● **What you have to do**
Work through the lines below and count those holding "before"; reply with the number only.

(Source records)
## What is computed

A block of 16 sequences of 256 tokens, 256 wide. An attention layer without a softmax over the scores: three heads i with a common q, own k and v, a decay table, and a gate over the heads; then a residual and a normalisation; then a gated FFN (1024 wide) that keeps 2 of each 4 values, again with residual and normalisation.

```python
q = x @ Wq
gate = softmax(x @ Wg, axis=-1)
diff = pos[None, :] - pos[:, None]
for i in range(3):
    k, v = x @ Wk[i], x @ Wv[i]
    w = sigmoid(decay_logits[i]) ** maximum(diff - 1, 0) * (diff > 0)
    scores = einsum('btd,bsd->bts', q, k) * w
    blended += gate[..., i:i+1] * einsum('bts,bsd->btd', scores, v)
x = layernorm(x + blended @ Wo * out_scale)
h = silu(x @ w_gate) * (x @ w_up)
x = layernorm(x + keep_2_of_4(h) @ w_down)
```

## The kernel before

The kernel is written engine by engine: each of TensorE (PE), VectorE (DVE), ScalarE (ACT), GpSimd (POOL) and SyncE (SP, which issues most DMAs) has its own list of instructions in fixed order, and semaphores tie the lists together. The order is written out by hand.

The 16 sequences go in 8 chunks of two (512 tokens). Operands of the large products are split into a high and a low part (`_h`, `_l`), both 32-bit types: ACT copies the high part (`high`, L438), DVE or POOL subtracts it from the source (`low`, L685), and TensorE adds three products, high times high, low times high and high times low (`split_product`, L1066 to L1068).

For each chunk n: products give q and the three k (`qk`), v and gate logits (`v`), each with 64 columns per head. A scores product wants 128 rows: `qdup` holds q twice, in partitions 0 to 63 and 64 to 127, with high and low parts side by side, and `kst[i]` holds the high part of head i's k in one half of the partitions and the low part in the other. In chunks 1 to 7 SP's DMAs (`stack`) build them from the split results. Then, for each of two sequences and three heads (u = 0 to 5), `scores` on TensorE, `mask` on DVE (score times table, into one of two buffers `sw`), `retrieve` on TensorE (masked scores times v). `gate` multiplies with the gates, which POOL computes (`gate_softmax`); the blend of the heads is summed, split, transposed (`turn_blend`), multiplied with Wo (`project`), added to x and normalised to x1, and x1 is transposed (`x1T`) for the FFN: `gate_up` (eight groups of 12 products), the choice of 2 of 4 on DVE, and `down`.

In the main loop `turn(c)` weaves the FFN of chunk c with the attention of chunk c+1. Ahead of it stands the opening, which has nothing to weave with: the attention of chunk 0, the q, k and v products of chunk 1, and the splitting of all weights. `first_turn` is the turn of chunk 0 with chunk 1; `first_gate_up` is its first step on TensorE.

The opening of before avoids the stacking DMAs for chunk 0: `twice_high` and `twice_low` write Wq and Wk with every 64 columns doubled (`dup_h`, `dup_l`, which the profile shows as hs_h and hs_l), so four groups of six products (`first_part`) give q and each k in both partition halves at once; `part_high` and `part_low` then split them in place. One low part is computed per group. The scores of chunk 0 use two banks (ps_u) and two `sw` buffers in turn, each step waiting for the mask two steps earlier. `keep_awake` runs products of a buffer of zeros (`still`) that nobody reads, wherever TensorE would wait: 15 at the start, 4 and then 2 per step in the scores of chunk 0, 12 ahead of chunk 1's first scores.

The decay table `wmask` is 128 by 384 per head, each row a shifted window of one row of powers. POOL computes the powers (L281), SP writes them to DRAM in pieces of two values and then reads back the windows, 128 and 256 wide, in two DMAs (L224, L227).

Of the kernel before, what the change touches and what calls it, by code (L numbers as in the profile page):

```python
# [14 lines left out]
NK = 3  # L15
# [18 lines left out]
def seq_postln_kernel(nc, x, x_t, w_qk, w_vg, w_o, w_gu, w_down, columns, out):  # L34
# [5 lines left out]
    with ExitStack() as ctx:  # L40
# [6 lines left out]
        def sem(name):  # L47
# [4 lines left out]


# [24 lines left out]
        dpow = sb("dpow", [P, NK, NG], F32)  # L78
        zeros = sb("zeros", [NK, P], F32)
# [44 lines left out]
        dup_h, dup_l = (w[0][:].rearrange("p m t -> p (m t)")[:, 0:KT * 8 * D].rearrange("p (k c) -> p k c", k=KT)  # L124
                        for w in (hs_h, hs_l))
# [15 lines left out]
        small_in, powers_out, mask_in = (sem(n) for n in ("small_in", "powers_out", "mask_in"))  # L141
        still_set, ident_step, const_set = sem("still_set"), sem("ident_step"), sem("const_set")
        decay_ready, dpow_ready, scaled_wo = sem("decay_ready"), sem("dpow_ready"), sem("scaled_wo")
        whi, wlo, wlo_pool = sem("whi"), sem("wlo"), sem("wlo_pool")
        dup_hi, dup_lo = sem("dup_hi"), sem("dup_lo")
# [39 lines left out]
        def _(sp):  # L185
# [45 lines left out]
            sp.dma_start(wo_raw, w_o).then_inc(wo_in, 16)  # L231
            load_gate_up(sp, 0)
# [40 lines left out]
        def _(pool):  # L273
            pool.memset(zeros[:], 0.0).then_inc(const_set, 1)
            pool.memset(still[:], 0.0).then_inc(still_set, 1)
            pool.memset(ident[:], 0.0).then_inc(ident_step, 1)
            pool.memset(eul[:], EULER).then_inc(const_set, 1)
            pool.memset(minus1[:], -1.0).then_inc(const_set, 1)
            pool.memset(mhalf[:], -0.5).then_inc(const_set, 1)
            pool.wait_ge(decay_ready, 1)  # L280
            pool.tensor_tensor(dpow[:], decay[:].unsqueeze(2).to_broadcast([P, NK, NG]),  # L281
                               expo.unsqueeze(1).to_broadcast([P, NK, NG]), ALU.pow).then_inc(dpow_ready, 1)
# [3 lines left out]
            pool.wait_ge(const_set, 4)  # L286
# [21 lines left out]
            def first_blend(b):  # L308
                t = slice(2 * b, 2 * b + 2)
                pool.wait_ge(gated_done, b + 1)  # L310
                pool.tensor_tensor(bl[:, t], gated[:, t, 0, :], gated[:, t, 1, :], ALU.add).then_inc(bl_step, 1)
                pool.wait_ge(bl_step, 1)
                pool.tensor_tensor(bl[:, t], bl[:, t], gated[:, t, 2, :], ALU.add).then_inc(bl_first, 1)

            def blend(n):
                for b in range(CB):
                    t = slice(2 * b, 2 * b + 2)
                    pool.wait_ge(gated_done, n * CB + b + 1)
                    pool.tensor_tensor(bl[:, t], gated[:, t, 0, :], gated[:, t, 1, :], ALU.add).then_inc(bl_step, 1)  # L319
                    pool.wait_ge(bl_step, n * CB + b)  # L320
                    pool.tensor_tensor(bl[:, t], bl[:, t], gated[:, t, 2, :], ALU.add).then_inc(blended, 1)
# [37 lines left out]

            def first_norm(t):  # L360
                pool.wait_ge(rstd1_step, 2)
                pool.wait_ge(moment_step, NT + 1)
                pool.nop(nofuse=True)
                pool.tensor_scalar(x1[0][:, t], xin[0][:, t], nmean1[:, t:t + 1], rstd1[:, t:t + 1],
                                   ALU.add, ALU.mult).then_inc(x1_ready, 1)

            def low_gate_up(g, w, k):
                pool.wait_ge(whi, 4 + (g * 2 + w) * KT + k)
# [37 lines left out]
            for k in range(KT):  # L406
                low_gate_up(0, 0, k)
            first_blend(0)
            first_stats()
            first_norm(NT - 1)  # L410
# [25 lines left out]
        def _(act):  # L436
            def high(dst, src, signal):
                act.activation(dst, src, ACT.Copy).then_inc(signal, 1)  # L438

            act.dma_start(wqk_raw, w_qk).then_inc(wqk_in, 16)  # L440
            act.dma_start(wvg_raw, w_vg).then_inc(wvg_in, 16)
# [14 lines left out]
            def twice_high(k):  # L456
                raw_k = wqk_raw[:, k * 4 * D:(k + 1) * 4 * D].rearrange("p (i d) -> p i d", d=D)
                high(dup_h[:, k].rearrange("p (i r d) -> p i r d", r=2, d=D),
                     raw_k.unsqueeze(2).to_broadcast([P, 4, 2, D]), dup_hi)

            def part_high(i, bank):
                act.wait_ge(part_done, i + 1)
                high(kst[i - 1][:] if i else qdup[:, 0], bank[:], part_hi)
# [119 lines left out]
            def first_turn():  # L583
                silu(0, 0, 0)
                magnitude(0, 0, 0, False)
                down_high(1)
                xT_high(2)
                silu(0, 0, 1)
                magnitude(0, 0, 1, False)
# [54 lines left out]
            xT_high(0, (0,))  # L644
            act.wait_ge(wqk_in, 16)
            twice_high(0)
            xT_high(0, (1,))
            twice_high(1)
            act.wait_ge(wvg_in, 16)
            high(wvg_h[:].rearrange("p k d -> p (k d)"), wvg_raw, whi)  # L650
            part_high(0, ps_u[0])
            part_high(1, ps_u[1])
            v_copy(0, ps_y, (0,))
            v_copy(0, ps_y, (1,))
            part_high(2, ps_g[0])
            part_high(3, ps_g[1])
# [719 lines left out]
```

● **Response**
3